*** Records for processing ***

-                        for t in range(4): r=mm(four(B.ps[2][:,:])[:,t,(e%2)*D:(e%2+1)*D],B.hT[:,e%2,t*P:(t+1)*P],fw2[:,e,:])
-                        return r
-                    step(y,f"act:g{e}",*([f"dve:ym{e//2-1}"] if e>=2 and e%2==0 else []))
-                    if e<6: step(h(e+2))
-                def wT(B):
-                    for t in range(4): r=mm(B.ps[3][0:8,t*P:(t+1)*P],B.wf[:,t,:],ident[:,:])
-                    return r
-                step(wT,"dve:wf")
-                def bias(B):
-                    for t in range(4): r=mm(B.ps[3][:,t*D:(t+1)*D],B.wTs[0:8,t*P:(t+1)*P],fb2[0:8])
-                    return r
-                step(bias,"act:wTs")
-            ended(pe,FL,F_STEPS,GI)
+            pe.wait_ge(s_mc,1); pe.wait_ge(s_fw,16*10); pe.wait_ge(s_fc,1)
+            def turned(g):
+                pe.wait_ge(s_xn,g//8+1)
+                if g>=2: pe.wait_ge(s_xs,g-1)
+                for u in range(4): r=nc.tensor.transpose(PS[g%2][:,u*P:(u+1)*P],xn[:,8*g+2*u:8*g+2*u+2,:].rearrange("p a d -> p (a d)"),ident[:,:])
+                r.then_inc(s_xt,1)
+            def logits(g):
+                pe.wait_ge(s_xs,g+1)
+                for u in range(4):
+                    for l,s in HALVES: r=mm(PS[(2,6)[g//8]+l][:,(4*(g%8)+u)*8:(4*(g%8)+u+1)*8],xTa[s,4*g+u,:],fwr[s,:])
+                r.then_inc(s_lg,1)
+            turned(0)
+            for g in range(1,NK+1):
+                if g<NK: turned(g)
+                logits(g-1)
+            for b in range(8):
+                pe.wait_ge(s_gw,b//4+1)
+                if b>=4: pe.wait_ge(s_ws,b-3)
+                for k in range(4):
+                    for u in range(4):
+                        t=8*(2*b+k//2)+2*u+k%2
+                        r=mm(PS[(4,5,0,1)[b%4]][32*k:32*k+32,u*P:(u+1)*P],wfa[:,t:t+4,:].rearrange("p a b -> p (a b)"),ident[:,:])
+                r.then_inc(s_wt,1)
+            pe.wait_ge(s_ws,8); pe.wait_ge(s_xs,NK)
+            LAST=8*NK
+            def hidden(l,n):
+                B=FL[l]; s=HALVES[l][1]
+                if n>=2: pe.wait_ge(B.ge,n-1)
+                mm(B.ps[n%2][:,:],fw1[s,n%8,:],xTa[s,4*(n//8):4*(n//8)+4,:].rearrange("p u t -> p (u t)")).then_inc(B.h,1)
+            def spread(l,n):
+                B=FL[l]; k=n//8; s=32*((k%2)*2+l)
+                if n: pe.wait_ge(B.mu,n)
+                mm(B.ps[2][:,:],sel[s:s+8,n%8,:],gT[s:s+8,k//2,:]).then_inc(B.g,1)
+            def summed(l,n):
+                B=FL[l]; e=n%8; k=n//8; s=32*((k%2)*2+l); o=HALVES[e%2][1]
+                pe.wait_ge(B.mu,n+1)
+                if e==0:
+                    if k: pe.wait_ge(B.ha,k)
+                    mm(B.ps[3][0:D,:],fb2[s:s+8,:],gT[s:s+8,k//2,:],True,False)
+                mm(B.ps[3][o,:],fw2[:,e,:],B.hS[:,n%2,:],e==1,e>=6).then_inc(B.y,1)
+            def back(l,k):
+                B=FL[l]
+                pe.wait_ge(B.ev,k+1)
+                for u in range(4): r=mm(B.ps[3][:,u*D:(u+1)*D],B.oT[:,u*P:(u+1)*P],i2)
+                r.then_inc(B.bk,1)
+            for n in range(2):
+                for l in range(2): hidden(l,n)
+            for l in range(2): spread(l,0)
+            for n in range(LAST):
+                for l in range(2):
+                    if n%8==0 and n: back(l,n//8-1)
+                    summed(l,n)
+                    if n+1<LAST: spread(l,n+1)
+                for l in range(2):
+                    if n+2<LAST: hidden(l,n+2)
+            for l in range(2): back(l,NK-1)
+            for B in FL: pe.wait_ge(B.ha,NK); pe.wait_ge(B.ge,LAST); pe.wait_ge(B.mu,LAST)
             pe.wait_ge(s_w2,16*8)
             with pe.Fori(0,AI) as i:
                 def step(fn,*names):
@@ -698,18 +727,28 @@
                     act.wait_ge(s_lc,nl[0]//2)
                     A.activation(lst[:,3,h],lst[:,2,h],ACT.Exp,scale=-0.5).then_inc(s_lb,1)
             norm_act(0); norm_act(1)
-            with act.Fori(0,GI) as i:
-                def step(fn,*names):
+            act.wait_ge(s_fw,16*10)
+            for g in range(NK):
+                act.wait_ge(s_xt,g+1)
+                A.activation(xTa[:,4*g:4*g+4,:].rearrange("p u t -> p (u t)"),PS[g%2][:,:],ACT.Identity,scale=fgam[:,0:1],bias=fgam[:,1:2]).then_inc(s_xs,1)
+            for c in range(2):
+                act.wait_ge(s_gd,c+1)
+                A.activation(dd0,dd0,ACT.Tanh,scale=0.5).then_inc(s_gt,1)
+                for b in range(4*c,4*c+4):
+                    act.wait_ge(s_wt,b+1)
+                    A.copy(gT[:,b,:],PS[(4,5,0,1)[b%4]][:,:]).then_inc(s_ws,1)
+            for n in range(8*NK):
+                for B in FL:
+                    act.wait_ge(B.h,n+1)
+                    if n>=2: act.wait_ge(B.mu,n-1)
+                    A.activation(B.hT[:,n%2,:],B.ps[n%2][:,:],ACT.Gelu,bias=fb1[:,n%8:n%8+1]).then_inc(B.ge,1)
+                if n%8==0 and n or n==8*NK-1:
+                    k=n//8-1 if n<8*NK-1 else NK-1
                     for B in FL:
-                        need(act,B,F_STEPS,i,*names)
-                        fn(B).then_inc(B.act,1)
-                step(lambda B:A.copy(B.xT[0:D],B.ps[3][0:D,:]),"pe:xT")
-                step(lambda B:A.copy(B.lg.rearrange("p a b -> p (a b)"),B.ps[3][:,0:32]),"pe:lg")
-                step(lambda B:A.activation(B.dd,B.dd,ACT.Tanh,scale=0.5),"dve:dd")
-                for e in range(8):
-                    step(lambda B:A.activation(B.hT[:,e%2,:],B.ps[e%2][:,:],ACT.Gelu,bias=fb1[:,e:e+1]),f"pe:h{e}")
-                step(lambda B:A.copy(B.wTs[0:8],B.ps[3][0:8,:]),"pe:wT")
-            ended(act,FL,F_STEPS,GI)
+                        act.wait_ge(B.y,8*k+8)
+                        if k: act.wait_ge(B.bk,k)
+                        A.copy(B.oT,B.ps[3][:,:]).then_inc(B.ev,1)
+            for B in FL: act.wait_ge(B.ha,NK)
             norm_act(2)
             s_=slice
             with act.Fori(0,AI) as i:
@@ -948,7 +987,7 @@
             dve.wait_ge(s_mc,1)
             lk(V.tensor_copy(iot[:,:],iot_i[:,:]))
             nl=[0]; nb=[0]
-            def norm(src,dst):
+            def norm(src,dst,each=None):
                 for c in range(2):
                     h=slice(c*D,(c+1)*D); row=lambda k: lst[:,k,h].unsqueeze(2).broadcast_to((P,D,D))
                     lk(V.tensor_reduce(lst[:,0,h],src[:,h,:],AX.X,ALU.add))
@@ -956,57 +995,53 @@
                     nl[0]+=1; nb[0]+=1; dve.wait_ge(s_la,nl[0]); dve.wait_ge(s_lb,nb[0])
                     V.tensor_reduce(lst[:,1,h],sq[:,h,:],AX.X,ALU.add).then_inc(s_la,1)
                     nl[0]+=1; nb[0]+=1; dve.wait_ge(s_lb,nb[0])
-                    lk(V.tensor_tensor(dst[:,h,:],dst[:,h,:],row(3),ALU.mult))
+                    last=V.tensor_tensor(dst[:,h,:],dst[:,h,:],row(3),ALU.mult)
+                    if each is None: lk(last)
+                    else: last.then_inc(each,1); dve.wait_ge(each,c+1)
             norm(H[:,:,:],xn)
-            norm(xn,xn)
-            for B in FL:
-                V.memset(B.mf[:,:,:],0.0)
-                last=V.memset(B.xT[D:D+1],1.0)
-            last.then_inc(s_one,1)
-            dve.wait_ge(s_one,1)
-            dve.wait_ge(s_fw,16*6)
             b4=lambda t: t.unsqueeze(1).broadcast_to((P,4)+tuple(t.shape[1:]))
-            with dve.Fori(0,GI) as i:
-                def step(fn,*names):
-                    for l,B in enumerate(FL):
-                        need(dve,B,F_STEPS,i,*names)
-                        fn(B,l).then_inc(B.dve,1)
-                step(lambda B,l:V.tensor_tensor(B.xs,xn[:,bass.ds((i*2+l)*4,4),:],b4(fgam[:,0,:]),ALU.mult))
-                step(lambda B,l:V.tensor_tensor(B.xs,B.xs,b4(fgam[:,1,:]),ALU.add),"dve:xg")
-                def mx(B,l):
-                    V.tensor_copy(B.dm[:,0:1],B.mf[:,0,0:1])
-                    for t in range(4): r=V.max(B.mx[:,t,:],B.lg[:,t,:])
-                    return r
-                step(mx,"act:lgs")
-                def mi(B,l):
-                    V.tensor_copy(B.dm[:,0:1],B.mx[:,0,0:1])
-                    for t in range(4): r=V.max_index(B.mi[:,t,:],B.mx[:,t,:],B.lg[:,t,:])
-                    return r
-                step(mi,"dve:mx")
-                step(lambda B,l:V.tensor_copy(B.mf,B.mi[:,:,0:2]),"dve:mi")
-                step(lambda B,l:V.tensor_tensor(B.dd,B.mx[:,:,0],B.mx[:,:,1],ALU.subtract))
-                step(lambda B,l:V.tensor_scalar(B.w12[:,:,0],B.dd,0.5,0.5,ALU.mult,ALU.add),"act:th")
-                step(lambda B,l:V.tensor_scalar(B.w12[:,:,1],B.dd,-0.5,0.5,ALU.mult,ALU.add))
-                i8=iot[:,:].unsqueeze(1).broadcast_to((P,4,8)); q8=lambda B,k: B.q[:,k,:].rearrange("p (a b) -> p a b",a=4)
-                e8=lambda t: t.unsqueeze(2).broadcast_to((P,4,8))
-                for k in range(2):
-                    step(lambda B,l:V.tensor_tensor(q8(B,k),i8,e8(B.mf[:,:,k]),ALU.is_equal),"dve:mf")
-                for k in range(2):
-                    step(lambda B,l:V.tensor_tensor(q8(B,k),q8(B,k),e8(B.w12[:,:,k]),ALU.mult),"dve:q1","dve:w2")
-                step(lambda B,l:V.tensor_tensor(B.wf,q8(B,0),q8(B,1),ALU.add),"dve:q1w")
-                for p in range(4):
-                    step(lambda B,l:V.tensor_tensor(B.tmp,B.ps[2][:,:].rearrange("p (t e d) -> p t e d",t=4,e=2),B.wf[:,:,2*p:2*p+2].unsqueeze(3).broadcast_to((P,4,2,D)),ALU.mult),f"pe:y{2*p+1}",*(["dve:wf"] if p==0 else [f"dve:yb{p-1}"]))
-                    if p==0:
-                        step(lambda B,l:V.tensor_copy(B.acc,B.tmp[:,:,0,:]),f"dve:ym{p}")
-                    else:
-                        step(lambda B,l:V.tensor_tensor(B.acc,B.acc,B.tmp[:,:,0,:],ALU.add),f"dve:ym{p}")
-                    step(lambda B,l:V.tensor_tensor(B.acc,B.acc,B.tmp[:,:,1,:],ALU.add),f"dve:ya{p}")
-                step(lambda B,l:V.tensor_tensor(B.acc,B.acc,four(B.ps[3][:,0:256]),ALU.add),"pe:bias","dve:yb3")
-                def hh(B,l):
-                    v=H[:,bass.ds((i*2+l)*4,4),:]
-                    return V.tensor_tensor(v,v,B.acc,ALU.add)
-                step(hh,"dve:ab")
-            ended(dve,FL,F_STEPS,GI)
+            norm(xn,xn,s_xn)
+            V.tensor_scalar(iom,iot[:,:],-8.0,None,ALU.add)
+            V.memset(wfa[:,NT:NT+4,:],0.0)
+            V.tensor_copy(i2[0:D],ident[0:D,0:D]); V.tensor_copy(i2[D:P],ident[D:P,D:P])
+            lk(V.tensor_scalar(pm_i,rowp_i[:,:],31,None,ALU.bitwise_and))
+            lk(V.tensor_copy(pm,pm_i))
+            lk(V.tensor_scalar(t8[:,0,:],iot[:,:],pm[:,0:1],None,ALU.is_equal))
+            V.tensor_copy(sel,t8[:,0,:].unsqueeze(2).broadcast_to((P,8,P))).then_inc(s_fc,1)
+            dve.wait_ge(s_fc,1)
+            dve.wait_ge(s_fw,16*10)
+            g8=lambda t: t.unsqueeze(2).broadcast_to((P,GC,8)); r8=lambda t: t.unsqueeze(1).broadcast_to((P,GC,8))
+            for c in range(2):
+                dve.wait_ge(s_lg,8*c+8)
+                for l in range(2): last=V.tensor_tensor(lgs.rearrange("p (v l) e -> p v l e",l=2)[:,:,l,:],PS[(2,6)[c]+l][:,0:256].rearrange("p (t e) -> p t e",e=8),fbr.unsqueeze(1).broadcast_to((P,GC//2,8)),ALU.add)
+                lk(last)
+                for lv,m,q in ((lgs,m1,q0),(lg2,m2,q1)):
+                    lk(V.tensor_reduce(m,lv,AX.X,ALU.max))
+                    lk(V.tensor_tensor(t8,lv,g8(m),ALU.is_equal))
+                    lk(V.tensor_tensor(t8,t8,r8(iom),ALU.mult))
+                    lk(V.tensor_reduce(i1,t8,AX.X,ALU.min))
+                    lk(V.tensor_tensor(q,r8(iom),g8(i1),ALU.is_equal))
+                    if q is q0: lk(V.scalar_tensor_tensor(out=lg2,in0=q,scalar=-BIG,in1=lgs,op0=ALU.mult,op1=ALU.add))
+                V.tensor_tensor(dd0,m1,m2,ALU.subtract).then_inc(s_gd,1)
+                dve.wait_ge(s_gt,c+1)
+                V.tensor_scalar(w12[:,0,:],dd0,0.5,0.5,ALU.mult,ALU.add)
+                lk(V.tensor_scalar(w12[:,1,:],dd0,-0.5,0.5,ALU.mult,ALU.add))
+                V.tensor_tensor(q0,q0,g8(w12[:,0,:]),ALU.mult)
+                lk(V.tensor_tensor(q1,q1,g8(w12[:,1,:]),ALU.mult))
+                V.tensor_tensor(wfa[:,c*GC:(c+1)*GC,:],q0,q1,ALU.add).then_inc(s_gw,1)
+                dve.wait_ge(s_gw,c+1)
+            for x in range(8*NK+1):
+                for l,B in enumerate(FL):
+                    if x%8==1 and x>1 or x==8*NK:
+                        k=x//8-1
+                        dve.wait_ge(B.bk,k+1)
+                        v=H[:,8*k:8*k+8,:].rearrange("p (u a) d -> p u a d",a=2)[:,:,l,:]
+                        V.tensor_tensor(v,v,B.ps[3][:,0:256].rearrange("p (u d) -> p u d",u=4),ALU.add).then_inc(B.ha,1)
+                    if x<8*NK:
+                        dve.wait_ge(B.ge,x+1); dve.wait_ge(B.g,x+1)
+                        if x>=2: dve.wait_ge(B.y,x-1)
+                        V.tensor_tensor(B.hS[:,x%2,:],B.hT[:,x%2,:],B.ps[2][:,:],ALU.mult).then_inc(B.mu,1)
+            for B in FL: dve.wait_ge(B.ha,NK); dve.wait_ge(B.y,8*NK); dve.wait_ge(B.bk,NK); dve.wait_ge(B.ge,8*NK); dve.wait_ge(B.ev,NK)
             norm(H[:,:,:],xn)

*** End of Records for processing ***

**What you should do:**
Starting at the top of the listing above, repeat every line exactly until the line that contains "if e<6: step(h(e+2))" has been repeated too.

**Expected answer:**
-                        for t in range(4): r=mm(four(B.ps[2][:,:])[:,t,(e%2)*D:(e%2+1)*D],B.hT[:,e%2,t*P:(t+1)*P],fw2[:,e,:])
-                        return r
-                    step(y,f"act:g{e}",*([f"dve:ym{e//2-1}"] if e>=2 and e%2==0 else []))
-                    if e<6: step(h(e+2))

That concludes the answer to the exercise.